**Task details:** Your answer consists of the lines in the data that contain "exponents". Copy each of them.

**Recorded data:**
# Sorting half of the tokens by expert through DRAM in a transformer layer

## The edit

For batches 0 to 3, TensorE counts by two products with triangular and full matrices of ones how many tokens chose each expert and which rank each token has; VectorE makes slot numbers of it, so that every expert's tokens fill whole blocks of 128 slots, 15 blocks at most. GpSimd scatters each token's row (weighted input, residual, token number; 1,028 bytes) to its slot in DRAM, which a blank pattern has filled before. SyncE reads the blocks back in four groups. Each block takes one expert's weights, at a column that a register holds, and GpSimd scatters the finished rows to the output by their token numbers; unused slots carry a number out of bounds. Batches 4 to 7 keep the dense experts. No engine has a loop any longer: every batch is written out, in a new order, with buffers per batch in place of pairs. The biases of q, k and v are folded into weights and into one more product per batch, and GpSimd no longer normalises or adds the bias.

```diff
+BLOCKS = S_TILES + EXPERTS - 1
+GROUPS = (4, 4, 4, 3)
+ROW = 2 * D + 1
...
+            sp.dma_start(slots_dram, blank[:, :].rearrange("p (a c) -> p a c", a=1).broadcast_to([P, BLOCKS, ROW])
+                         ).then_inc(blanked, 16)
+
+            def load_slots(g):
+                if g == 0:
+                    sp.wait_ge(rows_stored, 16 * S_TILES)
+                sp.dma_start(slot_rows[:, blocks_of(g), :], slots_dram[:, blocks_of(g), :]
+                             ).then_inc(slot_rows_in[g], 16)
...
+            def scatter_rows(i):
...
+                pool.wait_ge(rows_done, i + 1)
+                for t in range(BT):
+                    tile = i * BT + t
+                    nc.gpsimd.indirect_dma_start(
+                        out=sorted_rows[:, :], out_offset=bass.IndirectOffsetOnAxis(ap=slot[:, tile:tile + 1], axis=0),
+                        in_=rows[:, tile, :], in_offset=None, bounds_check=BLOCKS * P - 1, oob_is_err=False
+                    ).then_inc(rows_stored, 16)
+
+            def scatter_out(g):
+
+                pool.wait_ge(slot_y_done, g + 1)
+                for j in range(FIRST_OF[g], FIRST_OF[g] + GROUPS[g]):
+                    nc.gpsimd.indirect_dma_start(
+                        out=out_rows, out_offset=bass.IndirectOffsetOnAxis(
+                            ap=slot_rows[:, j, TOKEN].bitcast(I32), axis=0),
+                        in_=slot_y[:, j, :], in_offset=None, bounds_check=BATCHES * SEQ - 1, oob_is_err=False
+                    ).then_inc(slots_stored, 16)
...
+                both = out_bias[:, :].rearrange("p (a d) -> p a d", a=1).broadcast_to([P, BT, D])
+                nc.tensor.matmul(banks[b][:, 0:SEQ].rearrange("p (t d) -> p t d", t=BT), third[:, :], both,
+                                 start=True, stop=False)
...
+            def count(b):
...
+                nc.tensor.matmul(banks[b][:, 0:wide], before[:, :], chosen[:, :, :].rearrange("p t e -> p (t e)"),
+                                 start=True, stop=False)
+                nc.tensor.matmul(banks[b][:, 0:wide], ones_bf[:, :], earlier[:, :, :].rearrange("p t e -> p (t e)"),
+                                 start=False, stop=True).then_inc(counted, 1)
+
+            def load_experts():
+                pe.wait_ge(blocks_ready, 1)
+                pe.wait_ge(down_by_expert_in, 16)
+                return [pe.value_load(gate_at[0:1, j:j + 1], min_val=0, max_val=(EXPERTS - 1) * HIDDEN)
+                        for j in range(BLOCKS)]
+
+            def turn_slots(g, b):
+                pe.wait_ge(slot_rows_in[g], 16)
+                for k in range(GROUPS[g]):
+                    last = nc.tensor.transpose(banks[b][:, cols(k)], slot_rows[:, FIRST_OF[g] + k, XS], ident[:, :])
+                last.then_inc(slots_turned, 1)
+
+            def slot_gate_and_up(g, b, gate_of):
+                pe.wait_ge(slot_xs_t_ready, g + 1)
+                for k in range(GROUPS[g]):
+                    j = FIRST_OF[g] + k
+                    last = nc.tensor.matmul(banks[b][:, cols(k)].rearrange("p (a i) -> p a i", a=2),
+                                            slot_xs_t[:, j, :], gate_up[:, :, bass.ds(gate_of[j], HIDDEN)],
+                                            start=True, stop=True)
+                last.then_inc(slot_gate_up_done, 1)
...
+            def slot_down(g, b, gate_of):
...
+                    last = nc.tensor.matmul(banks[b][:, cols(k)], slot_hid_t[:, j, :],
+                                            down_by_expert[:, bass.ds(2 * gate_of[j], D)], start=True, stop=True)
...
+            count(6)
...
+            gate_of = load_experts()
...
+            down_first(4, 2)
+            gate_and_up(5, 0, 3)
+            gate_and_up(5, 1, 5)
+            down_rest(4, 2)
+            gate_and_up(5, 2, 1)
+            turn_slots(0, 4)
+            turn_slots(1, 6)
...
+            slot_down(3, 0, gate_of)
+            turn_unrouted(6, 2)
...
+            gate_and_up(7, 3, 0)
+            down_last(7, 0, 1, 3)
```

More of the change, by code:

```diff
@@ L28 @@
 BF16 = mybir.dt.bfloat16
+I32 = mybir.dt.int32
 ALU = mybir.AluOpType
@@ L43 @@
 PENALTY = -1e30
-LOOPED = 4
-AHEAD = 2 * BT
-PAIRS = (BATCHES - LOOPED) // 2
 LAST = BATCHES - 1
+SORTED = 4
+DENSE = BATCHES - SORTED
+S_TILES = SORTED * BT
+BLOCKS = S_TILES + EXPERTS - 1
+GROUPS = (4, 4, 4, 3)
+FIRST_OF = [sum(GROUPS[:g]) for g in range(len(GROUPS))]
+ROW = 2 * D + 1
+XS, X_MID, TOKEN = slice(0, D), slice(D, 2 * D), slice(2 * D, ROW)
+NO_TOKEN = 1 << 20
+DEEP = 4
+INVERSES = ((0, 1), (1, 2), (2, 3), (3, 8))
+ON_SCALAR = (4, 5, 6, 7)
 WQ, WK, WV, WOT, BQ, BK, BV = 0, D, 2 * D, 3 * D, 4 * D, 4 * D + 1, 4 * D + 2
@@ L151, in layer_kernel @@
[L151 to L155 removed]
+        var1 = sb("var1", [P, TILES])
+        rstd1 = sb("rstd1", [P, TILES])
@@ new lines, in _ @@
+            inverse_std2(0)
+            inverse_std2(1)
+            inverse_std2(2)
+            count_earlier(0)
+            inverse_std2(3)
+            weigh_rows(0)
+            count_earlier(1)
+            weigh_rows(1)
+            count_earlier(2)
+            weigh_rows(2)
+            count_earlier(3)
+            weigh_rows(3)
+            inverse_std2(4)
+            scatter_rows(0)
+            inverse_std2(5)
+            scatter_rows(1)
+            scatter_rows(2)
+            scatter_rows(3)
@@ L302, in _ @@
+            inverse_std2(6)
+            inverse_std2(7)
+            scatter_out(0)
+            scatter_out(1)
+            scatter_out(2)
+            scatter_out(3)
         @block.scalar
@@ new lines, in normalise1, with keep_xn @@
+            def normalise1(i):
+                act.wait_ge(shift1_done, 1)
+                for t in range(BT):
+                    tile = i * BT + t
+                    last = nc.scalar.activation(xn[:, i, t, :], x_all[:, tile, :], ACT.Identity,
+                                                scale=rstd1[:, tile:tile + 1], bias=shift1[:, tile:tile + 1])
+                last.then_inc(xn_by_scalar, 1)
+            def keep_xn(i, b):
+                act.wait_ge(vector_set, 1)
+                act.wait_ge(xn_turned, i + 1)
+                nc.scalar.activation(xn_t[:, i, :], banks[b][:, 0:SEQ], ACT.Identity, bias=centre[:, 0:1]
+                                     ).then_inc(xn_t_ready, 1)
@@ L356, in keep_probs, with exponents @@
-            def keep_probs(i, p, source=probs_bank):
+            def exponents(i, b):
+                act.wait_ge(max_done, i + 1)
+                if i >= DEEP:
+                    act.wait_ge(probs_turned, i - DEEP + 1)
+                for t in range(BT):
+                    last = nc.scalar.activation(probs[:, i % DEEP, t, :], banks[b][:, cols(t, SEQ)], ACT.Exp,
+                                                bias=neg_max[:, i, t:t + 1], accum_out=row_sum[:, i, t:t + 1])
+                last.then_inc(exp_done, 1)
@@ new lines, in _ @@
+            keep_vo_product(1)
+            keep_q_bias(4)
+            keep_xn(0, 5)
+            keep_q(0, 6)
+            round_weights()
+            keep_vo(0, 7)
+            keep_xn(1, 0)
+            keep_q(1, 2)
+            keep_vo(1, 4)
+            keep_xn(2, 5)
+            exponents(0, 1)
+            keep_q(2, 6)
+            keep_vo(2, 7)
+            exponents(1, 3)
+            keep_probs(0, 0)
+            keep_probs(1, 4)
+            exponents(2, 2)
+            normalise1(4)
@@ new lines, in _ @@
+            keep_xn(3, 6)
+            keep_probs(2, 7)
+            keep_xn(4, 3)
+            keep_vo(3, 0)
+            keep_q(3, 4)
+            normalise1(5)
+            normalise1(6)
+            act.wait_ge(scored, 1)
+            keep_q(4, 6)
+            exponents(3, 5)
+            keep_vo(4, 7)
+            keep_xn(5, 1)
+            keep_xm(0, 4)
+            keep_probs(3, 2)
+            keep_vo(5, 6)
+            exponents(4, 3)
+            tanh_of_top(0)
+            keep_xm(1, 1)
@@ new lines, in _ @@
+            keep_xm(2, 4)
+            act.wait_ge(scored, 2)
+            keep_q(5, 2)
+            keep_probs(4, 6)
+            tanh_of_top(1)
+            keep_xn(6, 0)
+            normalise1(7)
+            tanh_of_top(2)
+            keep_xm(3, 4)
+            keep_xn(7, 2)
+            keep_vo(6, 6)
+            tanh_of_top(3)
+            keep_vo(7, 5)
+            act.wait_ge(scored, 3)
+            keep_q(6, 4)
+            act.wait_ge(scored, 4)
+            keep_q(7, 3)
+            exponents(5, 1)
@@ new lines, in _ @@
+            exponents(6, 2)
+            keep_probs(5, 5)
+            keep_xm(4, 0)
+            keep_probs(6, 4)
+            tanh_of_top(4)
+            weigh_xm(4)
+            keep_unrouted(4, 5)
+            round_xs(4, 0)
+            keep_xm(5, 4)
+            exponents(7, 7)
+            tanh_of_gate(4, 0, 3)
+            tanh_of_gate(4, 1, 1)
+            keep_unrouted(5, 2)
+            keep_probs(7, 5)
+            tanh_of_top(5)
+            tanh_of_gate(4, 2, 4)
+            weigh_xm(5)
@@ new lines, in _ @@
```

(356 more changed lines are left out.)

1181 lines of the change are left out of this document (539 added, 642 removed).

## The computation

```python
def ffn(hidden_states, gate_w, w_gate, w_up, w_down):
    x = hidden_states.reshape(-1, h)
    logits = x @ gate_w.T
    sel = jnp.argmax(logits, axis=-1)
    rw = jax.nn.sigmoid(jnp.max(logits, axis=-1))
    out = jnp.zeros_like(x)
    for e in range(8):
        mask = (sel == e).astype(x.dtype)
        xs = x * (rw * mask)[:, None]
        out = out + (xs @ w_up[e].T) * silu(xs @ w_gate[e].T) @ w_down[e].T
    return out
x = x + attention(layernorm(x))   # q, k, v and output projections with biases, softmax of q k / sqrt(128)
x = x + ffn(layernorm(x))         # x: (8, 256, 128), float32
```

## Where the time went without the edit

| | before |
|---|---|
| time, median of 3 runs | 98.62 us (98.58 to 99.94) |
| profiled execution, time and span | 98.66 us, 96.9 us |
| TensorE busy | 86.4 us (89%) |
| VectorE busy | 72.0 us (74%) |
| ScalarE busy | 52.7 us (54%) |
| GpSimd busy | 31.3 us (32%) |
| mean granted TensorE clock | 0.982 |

**Solution:**
@@ L356, in keep_probs, with exponents @@
+            def exponents(i, b):
+            exponents(0, 1)
+            exponents(1, 3)
+            exponents(2, 2)
+            exponents(3, 5)
+            exponents(4, 3)
+            exponents(5, 1)
+            exponents(6, 2)
+            exponents(7, 7)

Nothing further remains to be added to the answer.